In order to determine if there were any more broadly related proteins, a PSI-Blast analysis of the Cox17 yeast protein was performed. PSI-Blast yields the following dendogram:
Figure 7: Dedogram generated using PSI Blast analysis of the Cox17 protein. PSI blast identifies broadly related protein families. This figure was obtained from the Saccharomyce Genome Database under the information for Cox17.

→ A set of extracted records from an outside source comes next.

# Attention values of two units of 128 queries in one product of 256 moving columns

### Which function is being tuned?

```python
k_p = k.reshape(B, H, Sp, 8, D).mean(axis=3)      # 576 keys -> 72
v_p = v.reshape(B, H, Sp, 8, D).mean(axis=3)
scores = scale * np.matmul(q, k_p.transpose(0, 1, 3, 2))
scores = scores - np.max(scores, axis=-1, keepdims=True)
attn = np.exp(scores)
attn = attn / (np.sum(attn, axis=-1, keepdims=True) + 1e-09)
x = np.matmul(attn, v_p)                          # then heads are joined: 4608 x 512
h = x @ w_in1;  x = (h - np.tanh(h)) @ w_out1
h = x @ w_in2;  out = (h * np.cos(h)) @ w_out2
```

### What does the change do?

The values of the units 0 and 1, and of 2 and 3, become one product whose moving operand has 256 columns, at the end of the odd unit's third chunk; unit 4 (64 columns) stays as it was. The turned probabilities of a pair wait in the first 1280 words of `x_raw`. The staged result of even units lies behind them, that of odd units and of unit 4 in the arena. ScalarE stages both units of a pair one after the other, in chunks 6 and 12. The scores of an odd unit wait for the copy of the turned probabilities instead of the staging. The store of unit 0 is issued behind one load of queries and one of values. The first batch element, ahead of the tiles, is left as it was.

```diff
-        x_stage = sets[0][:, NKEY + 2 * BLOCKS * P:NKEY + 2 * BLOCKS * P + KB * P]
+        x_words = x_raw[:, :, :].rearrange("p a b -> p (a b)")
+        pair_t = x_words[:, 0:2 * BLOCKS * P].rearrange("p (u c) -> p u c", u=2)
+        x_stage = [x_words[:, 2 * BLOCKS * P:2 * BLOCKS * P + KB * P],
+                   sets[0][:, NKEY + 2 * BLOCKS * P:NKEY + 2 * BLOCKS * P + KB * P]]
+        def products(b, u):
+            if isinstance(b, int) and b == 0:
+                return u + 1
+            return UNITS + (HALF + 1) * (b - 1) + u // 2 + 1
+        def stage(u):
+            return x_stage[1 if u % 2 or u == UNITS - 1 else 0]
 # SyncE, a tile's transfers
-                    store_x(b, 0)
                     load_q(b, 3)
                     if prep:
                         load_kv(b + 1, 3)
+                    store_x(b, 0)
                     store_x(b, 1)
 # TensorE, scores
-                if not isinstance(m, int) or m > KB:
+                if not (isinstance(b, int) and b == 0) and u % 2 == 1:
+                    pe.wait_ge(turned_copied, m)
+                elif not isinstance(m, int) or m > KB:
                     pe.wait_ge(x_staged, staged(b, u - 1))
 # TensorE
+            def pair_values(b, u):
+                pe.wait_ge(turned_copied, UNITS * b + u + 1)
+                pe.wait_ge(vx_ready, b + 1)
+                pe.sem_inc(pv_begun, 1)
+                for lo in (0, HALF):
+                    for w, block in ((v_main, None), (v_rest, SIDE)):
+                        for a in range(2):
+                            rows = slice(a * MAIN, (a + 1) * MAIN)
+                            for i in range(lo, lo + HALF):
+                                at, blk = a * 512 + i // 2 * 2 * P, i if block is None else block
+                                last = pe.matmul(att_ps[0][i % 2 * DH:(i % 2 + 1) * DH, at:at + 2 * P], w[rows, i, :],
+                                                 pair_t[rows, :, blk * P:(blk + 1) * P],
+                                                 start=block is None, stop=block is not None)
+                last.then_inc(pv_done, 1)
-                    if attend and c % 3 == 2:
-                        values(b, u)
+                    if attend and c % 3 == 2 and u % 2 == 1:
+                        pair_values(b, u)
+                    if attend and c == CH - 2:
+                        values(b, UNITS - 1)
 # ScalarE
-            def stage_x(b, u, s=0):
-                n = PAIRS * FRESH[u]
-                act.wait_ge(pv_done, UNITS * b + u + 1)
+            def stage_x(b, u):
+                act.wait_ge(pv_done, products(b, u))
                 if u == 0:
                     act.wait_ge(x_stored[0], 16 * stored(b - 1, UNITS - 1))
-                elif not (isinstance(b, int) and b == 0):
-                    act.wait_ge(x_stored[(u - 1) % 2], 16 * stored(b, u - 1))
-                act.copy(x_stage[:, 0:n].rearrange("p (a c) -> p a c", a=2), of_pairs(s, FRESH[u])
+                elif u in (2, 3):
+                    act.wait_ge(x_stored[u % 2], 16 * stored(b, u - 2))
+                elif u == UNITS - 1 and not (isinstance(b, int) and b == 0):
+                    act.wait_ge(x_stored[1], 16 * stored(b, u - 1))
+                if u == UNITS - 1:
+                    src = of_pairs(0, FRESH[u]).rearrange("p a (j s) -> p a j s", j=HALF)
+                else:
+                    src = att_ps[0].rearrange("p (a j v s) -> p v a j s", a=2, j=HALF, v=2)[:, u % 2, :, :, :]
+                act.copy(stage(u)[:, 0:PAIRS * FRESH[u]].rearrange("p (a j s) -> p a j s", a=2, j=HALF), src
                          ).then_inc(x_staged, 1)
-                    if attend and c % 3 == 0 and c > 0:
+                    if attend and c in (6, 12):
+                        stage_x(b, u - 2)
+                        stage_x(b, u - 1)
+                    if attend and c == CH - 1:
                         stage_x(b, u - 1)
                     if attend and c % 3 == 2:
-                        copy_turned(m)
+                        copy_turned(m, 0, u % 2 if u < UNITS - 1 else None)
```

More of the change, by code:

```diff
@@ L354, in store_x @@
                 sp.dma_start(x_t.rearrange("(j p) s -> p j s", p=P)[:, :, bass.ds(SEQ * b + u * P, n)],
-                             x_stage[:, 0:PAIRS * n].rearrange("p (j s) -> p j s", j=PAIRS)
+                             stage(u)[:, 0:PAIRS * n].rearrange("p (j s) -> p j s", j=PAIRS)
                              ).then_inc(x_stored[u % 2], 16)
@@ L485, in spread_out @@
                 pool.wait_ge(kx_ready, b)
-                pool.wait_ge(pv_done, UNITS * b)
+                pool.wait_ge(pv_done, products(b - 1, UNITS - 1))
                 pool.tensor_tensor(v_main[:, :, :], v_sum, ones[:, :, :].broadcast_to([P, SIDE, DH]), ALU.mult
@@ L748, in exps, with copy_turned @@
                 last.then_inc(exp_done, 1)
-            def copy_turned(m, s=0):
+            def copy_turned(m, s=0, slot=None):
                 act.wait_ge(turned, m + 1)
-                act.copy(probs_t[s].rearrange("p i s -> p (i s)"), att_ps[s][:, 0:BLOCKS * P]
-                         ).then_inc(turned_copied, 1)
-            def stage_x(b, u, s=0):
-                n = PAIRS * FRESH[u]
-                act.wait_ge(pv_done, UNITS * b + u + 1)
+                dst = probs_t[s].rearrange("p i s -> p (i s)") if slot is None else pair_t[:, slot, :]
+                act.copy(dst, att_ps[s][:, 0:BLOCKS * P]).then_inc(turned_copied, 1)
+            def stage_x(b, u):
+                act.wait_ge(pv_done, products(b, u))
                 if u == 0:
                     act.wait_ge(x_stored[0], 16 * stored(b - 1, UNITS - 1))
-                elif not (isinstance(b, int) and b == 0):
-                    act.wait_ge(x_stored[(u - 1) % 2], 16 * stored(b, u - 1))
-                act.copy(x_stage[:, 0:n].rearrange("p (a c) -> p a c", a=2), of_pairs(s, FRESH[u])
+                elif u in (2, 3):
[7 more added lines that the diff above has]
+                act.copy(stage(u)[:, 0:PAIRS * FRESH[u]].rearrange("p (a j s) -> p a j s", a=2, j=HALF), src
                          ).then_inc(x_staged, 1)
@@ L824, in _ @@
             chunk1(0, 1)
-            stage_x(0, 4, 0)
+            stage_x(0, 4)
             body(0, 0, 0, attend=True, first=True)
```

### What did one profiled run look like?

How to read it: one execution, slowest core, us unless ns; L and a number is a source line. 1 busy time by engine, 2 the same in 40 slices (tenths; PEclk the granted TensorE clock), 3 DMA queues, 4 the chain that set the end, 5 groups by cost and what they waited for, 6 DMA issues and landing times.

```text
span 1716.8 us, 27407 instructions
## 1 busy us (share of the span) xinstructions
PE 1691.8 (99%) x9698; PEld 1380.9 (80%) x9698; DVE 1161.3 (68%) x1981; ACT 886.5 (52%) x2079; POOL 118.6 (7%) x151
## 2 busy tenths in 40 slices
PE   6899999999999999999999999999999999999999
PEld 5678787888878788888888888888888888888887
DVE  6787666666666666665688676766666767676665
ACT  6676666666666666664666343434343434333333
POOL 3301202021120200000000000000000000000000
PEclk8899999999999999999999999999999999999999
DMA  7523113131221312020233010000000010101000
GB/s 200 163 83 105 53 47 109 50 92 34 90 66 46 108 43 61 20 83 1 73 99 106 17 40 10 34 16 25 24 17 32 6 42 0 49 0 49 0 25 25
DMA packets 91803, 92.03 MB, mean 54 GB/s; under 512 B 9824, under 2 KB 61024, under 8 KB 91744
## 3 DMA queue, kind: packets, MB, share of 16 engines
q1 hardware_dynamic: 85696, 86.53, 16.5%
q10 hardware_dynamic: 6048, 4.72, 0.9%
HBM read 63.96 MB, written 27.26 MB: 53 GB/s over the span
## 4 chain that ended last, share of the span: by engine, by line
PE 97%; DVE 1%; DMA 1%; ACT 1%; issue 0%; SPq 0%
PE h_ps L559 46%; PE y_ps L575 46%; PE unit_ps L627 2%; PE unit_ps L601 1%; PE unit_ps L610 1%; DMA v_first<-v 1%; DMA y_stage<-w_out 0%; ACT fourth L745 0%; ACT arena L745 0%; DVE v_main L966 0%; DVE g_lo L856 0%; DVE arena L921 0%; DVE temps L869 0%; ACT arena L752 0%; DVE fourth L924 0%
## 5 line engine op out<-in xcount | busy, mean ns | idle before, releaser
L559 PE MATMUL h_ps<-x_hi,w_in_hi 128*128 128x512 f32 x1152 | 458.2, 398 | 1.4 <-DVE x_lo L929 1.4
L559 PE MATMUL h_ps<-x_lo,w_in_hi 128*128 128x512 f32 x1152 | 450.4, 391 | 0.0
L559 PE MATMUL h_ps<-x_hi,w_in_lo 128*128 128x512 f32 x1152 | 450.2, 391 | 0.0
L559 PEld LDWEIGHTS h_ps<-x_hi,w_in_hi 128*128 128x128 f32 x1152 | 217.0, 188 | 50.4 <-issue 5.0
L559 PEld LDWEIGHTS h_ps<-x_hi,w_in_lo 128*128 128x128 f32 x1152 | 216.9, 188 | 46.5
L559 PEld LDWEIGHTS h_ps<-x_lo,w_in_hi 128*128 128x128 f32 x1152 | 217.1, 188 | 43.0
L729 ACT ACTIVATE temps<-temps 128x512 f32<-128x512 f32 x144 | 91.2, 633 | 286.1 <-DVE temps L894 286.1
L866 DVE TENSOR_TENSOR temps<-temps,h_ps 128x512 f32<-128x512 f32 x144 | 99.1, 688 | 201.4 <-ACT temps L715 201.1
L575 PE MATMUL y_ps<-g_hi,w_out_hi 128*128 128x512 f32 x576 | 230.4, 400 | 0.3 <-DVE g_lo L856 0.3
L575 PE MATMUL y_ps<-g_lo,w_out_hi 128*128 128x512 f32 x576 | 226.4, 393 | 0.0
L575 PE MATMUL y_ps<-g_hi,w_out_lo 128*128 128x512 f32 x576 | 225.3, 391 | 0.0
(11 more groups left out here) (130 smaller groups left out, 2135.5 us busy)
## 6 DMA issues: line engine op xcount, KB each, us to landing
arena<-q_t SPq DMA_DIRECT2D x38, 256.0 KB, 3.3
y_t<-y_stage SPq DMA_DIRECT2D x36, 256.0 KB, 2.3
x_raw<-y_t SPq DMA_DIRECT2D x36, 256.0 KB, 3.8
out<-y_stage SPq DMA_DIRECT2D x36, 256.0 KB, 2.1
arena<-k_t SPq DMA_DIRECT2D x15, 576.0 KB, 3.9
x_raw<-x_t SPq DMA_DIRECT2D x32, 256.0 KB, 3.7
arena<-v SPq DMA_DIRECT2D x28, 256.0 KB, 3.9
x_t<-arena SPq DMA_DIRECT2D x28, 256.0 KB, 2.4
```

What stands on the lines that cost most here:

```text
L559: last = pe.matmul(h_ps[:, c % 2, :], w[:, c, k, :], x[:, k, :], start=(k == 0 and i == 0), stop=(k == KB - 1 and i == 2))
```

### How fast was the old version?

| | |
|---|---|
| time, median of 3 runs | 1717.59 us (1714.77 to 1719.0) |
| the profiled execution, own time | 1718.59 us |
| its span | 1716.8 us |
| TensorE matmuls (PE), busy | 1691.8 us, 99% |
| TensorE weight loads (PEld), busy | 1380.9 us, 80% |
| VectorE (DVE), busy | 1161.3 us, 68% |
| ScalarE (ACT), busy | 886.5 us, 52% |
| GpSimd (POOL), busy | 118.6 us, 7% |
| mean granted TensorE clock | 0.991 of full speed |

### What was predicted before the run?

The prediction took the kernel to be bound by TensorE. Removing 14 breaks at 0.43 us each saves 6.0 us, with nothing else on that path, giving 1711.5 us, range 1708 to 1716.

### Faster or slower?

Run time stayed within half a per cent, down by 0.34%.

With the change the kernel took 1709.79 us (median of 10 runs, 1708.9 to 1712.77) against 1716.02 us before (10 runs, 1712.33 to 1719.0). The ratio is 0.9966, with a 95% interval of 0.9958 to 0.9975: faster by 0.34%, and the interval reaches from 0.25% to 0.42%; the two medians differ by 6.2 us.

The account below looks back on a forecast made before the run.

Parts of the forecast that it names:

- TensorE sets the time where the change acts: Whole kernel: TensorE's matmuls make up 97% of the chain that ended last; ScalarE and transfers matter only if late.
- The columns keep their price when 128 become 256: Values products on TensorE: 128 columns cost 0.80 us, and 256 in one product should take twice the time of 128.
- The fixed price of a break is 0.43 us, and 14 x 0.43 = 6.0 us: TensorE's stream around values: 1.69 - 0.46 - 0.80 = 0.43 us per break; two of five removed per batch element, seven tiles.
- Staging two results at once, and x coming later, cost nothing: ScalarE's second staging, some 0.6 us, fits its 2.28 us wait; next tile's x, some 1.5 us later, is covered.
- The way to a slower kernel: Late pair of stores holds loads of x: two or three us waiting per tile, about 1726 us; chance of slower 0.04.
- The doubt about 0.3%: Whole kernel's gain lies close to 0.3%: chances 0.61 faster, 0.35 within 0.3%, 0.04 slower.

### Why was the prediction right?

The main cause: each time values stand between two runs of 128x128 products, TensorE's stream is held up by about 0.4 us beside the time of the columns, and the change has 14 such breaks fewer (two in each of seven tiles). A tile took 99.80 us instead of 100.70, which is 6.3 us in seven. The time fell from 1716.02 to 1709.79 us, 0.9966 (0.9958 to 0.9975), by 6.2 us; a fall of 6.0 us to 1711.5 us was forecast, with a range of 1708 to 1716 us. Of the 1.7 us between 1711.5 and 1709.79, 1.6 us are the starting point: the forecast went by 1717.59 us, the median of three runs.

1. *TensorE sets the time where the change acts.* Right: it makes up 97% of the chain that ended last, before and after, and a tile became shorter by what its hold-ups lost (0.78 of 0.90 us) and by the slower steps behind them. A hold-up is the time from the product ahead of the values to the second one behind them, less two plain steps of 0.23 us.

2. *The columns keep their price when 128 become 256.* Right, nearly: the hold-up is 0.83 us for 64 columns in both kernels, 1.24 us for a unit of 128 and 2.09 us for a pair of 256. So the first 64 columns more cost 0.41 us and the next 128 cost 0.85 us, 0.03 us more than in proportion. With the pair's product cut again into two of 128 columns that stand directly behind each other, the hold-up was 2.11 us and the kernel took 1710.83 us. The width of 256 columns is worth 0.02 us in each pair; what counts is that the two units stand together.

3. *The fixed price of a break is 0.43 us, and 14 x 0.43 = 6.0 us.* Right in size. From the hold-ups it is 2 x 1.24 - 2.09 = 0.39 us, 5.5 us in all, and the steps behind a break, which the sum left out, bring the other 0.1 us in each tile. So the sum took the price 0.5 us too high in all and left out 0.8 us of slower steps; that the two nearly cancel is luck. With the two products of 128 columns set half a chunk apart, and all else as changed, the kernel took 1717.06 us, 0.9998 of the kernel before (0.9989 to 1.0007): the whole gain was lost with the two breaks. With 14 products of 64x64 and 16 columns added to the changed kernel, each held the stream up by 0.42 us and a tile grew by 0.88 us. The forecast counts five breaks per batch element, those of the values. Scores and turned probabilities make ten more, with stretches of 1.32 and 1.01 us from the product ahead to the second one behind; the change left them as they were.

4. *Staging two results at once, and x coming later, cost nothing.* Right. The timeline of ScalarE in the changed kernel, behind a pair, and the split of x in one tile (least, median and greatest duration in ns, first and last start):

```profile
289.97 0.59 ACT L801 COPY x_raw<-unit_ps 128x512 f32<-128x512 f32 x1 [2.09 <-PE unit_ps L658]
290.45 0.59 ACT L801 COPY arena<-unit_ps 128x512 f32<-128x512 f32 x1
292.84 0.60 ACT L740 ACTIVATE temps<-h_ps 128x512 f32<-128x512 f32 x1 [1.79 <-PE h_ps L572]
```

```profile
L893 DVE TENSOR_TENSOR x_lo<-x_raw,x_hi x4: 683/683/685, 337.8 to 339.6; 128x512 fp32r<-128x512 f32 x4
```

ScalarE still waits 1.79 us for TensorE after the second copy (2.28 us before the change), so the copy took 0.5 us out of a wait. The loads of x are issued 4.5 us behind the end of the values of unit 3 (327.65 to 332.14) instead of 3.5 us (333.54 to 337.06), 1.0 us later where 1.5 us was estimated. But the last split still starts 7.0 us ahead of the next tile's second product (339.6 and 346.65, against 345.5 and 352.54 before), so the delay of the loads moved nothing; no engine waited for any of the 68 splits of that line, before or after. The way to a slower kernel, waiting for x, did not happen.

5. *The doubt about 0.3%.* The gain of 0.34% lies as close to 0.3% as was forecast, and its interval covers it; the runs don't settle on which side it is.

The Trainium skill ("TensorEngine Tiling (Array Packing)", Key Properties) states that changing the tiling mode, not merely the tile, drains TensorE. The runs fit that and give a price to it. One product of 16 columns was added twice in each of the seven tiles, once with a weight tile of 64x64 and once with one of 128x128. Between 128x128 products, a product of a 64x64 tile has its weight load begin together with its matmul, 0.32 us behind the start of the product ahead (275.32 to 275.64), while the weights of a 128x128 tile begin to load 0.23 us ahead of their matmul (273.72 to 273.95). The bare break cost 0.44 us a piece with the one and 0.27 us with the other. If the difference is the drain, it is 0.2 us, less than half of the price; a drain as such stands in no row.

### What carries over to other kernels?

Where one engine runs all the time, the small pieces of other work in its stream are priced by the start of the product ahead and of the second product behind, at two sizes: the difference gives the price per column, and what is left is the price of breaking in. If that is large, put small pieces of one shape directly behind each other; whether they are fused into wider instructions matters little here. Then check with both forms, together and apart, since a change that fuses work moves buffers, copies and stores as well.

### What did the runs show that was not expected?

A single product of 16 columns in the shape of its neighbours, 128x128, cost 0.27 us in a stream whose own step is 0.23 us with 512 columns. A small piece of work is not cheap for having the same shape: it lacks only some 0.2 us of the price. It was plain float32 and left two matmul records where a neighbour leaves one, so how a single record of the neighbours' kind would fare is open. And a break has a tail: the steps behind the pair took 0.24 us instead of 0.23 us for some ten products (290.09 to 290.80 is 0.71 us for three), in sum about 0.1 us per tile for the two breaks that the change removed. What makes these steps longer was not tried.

This indicates that Cox17 is most closely related to other yeast and fungal proteins, showing some similarity with other unclassified/unknown sequences.
Mutations in Cox17:
Yeast cells that harbor a mutant Cox17 gene are respiratory-deficient but are still able to synthesize mitochondially and nuclearly encoded cytochrome oxidase units. This respiratory defect can be partially rescued by high exogenous Cu(II) levels, providing further evidence that Cox17 in involved with copper ion delivery to the mitochondria. A study of the effects of various mutations in the Cox17 gene revealed that three of the seven cysteinyl residues are critical for Cox17 function, and these three residues are present in a Cys-Cys-Xaa-Cys sequence motif. Single substitution of any of the three cysteines with serines results in a nonfunctional cytochrome oxidase complex. Mutant proteins that lack only one of the critical Cys residues retain the ability to bind three Cu(I) ions and are imported within the mitochondria. In contrast, Cox17 molecules with a double Cys-Ser mutation exhibit no Cu(I) binding but are still localized to the mitochondria (Heaton et al. 2000).
Homologs of Cox17
There are several known homologs of yeast Cox17 in various other organisms. Some of their protein accession numbers are listed below:
Arabidopsis thaliana: NP_566508
Cox17 in Mammalian Cells:
A study was completed by Amaravadi et al. in 1997 to determine if Cox17 is present in mammalian cells. To make this determination, the group used a yeast straicontaining a null mutation in Cox17 and transformed this with a human cDNA expresion library. All of the clones obtained from the transformations contained a common cDNA sequence homologous to yeast Cox17. This cloning of the mammalian Cox17 homolog suggests that this protein plays a role in copper recruitment in alleukaryotic cells. This gene is also a target being investigated in cytochrome oxidase definciencies in humans.
Another yeast protein, Cox23, has been shown to be required for the expression of cytochrome oxidase. Cox 23 is homologous to Cox17 and null mutants can be rescued by high exogenous copper concentrations when the mutant contains Cox17 on a high copy plasmid. Like Cox17, Cox23 is found in the intermembrane space of the mitochondria, suggesting that they function in a common pathway (Barros et al. 2004).